Bei der Ausstellung “Jeden Tag eine Linie”- Zeichnung und Art Brut ist eine kinetische Arbeit von Martina Muck zusehen. Dabei rotiert ein Pastellstift, angetrieben von einem Computerlüfter über ein Papier, welches auf einem Tisch befestigt ist. Zufällig und gleichzeitig automatisch entsteht ein vielschichtiges Bild. Die Bewegung monoton, fast meditativ fesselt den Betrachter an der Installation. Die Bewegung des Stiftes wird durch unterschiedliche Faktoren bedingt und wirkt zufällig. Im Laufe der Ausstellung entsteht eine Pastellzeichnung, die an Dichte beständig zunimmt.
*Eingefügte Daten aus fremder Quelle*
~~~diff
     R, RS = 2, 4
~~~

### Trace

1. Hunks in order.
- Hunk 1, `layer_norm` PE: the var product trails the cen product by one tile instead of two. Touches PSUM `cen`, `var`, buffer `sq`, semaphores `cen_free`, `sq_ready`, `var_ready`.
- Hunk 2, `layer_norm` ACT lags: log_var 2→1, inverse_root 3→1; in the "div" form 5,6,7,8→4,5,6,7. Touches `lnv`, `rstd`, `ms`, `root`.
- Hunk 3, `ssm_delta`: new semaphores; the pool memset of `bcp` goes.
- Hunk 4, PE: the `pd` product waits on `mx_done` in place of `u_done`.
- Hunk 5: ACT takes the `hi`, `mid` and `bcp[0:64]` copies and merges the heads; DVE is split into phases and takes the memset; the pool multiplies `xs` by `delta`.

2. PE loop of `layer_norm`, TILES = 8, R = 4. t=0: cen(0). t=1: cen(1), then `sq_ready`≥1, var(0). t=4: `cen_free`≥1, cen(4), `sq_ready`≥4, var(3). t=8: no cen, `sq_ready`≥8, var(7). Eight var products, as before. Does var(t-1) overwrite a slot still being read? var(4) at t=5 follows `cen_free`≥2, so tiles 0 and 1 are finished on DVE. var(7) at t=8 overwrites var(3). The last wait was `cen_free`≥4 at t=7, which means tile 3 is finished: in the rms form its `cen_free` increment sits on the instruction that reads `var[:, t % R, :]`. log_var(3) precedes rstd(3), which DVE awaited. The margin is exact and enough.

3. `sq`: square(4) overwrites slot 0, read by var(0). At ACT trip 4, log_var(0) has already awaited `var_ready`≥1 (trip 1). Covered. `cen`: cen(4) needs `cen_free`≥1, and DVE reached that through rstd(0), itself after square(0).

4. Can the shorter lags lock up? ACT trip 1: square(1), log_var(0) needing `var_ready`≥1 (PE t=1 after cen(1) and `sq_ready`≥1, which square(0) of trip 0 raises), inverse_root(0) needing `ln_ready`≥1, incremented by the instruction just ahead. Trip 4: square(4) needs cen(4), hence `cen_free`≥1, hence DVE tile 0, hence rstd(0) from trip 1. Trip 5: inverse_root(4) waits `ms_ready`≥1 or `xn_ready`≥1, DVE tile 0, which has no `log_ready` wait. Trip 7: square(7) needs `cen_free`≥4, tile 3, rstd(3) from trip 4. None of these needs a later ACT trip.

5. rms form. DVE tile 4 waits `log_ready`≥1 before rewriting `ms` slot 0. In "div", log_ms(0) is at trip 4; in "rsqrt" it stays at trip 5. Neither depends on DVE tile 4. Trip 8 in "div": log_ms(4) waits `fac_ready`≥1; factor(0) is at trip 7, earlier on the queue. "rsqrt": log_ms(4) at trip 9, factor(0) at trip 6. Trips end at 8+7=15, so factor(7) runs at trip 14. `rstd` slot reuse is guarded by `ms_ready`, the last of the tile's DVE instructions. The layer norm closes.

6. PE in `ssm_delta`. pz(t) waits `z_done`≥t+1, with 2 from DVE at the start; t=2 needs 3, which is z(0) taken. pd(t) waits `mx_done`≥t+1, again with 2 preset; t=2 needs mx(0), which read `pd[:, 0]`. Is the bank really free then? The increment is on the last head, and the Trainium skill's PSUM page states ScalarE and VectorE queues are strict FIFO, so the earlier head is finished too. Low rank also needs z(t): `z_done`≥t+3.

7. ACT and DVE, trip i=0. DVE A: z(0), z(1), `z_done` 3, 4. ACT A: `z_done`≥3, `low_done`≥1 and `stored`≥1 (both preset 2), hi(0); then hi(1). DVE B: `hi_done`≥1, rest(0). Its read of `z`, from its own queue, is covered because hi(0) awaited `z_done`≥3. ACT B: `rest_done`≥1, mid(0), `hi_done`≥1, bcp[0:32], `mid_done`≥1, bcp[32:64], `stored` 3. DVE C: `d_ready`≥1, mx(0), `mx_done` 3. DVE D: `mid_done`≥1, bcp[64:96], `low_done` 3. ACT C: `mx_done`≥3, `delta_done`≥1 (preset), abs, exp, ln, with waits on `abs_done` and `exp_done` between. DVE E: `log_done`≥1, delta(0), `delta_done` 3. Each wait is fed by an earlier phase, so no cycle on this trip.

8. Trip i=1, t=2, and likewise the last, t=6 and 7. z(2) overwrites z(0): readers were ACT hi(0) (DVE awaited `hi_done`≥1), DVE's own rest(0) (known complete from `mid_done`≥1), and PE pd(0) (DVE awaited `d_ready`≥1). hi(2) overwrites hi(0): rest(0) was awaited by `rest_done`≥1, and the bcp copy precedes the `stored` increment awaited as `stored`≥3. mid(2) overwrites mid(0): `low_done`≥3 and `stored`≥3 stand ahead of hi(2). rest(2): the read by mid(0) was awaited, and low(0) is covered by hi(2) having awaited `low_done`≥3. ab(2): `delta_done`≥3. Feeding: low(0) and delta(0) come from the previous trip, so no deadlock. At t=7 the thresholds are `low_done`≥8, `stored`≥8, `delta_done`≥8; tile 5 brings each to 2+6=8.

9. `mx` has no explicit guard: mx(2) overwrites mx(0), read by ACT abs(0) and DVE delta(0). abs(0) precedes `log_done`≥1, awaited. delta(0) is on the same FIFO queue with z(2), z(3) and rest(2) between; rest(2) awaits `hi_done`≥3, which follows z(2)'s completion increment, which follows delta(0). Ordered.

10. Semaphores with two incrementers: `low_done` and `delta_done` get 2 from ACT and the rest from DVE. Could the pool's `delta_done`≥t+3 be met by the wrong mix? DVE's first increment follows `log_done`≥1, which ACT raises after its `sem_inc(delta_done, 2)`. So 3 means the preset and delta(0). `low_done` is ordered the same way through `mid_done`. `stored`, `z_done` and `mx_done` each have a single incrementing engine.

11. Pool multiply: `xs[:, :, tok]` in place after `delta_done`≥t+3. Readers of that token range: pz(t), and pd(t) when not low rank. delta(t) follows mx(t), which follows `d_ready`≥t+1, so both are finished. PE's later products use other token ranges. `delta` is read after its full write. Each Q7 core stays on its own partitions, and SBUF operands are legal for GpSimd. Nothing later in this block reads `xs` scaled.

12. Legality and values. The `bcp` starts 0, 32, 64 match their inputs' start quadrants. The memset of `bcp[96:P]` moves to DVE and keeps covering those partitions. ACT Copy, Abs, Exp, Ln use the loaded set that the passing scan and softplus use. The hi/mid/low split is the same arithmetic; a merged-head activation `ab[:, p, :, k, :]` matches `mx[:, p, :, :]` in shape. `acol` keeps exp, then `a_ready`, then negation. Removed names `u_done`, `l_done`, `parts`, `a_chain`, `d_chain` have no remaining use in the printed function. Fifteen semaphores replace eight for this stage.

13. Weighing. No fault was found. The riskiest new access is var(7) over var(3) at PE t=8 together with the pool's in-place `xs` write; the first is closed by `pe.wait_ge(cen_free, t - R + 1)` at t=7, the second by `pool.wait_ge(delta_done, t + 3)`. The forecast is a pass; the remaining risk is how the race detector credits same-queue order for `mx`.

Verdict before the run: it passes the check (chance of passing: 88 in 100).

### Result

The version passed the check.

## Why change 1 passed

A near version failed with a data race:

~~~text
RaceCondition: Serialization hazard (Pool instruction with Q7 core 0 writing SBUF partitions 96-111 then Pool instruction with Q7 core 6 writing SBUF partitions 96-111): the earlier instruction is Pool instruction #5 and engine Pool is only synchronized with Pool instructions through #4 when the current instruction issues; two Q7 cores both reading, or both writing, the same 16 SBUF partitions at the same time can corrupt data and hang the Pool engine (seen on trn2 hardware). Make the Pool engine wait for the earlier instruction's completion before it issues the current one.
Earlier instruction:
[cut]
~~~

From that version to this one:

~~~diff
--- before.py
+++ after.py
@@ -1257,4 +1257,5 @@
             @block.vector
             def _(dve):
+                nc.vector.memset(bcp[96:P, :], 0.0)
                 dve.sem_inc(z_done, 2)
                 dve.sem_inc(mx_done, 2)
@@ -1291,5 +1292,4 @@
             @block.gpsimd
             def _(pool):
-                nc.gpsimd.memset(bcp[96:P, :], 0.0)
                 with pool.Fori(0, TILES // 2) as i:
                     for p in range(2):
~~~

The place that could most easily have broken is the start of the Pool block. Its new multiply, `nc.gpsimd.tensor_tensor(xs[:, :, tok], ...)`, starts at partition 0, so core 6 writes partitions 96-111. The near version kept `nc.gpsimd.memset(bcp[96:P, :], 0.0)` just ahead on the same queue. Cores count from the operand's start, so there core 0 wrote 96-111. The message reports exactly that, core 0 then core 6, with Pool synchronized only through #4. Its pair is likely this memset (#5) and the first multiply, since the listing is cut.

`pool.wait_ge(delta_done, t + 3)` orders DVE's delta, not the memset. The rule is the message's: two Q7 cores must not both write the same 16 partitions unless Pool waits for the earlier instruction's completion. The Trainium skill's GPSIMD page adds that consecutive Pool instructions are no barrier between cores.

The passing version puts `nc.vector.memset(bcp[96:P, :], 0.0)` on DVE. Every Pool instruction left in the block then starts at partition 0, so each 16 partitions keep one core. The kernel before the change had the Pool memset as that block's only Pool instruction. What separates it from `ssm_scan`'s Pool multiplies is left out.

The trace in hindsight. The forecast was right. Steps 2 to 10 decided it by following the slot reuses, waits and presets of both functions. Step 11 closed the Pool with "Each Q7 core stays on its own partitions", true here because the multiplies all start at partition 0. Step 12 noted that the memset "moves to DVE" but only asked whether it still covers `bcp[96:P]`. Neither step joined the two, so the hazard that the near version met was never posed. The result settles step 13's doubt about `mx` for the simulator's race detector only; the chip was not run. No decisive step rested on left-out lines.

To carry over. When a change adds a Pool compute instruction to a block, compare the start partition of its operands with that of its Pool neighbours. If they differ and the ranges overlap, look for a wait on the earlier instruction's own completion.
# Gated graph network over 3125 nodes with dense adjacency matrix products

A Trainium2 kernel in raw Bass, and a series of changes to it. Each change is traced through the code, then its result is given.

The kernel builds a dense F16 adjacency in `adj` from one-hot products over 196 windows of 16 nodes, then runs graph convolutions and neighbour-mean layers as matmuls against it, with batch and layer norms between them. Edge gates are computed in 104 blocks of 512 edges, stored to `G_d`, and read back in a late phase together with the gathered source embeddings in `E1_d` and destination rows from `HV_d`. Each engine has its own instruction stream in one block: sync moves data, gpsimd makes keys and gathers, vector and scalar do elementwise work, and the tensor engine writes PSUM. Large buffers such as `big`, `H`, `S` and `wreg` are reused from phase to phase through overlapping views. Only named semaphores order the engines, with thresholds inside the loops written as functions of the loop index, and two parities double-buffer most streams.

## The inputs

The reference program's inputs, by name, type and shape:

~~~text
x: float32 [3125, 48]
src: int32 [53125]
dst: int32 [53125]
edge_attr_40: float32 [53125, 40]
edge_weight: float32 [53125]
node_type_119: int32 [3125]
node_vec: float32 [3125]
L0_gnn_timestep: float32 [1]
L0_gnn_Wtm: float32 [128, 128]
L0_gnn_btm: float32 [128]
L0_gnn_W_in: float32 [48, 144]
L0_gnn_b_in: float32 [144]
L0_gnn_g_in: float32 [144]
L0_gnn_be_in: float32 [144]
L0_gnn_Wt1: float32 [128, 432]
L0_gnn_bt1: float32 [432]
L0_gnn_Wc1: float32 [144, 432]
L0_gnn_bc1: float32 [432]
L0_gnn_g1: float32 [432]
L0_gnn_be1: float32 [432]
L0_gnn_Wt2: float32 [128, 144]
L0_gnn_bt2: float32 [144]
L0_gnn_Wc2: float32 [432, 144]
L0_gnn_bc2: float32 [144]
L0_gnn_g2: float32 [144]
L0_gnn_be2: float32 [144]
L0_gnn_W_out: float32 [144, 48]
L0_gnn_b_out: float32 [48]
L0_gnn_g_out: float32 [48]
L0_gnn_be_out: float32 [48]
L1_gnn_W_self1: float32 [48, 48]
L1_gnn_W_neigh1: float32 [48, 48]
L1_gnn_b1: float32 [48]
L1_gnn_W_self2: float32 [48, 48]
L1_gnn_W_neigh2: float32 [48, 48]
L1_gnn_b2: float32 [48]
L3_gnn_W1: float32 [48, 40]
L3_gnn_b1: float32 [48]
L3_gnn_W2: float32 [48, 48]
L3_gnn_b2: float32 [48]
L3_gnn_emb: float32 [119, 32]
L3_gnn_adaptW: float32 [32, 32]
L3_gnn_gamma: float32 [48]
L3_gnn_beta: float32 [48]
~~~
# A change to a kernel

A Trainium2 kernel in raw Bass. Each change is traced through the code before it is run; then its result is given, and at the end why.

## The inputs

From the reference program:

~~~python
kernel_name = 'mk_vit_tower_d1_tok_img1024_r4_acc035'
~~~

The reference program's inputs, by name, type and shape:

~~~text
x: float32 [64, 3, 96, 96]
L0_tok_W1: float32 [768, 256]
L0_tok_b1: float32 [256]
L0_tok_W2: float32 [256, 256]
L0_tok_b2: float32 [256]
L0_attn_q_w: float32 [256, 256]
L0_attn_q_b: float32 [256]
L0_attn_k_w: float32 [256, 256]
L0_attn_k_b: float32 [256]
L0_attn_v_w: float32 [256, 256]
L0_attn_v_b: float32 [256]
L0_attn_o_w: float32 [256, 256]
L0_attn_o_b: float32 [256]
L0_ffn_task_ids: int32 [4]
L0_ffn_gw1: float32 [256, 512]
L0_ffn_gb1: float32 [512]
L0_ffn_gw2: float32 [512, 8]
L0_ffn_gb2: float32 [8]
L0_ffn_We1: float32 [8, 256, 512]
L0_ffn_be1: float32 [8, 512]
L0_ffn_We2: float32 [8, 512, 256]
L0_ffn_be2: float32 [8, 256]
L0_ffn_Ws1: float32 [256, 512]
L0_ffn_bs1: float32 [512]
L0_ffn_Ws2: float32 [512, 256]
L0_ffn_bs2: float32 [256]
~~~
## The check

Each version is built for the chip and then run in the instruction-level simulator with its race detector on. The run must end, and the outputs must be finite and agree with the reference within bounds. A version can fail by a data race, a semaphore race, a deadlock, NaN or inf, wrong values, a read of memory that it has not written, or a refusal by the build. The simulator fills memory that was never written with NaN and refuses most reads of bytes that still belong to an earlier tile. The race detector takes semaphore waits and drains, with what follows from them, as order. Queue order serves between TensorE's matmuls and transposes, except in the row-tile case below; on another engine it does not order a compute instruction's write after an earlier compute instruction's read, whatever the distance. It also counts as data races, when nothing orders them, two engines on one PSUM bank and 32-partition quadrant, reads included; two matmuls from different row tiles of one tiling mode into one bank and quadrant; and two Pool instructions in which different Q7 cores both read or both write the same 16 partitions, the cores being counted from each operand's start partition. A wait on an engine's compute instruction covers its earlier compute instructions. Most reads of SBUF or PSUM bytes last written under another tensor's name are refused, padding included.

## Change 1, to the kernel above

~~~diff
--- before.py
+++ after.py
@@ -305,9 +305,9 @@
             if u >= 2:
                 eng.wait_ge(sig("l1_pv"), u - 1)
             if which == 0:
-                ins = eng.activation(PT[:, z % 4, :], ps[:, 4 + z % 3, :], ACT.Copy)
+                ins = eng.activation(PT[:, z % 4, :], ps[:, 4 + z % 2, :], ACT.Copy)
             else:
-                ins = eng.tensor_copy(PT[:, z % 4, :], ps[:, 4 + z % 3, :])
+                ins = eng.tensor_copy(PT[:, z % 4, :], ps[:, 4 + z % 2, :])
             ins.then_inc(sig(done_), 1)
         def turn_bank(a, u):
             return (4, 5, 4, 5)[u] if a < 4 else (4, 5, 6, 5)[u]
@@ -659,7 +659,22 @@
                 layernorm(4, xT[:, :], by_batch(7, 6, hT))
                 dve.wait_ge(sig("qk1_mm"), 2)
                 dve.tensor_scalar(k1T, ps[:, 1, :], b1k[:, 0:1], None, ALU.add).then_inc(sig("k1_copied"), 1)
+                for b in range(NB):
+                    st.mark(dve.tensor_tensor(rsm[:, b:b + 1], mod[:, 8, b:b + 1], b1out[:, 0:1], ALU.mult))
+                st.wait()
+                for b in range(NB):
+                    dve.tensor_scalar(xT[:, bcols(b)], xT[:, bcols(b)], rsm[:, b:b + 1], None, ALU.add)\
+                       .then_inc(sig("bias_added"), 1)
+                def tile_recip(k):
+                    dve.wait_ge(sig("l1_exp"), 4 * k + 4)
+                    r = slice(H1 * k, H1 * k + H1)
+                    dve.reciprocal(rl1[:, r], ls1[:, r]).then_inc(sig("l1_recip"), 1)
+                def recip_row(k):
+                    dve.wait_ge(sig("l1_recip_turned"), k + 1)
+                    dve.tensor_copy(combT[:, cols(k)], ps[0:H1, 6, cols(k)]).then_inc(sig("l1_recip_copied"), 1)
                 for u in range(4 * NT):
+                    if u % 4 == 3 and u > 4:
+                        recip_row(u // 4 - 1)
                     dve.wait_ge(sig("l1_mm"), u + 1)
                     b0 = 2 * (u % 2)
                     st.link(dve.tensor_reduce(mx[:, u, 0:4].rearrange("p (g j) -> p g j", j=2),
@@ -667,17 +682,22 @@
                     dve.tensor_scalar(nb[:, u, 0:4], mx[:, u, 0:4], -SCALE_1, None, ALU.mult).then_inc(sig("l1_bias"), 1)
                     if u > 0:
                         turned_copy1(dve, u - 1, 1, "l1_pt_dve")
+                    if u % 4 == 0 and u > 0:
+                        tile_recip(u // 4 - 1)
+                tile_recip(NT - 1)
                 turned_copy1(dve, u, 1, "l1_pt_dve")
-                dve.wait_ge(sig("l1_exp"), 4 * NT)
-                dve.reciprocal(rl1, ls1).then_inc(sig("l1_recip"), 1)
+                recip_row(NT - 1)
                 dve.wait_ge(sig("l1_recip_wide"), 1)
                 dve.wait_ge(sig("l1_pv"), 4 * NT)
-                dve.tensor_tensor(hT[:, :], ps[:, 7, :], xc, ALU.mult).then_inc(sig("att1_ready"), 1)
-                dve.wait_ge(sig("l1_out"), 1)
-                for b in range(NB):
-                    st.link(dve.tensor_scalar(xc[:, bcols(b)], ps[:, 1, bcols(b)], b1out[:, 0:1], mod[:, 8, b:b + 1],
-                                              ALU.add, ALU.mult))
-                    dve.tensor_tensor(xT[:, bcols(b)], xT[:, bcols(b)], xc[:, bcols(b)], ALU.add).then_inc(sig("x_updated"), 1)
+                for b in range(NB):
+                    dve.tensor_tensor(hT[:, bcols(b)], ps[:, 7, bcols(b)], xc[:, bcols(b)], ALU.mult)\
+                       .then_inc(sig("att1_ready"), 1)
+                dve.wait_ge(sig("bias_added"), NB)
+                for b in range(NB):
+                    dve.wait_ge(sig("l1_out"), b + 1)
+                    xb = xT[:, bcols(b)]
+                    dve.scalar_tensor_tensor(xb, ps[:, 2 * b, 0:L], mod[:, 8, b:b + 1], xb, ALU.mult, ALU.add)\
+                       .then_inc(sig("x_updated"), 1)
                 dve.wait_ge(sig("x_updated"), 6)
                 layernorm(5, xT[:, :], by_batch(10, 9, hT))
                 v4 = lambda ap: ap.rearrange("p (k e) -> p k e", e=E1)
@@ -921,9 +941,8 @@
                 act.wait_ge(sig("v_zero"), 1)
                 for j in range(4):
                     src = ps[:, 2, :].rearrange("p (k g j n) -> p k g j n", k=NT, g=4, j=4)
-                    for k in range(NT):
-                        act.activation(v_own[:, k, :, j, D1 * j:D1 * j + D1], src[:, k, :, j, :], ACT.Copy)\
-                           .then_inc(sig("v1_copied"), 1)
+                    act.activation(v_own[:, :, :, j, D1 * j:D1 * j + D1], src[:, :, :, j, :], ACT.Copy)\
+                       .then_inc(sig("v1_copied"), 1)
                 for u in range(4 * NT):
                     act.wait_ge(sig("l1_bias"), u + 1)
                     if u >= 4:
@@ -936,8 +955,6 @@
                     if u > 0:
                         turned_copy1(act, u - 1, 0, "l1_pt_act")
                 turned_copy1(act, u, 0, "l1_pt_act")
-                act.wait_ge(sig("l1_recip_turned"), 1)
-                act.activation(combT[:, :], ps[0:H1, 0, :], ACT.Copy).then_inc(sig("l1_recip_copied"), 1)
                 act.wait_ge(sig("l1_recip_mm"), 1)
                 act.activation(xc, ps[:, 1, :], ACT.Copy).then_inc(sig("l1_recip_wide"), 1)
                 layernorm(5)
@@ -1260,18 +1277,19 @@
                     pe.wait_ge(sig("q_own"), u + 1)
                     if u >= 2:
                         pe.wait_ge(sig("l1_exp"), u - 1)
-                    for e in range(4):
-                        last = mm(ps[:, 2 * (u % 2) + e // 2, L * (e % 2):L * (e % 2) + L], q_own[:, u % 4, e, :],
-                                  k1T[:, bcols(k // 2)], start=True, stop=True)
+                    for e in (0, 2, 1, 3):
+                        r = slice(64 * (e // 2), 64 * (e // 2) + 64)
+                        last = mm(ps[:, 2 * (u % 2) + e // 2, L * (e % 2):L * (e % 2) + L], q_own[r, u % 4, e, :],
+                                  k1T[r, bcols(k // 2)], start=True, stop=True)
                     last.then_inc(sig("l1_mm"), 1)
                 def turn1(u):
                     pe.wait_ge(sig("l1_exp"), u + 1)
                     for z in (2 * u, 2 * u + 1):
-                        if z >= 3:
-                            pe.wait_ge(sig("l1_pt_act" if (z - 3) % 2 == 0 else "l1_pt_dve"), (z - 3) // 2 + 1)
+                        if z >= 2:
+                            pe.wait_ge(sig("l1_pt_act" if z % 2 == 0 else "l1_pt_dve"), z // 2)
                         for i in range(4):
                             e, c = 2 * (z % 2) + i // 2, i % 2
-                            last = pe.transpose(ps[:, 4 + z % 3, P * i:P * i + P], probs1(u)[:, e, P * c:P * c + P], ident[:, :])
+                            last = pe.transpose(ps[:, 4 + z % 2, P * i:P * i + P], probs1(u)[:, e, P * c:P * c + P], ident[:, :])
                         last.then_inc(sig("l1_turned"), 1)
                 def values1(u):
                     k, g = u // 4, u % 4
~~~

Am 22. Juli, zwischen 15 und 16 Uhr veranstalte sie darüber hinaus im Kunsthaus Kannen eine Windzeichen – Aktion. Martina Muck, Windzeichner, seit 2008. Der Windzeichner ist eine mobile Installation für wechselnde Standorte. Mit Hilfe eines kleinen Segels wird jede Windregung aufgenommen und von einem Stift auf ein Blatt Papier übertragen. Der Vorgang des Zeichnens folgt ganz dem Rhythmus des Windes. Je nach Windstärke und Windrichtung entstehen Zeichnungen unterschiedlicher Dichte und Ausdehnung. Die Betrachtung der Segel- und Stiftbewegung durch den Wind hat einen meditativen Charakter und die Zeichnung entsteht mit großer Leichtigkeit.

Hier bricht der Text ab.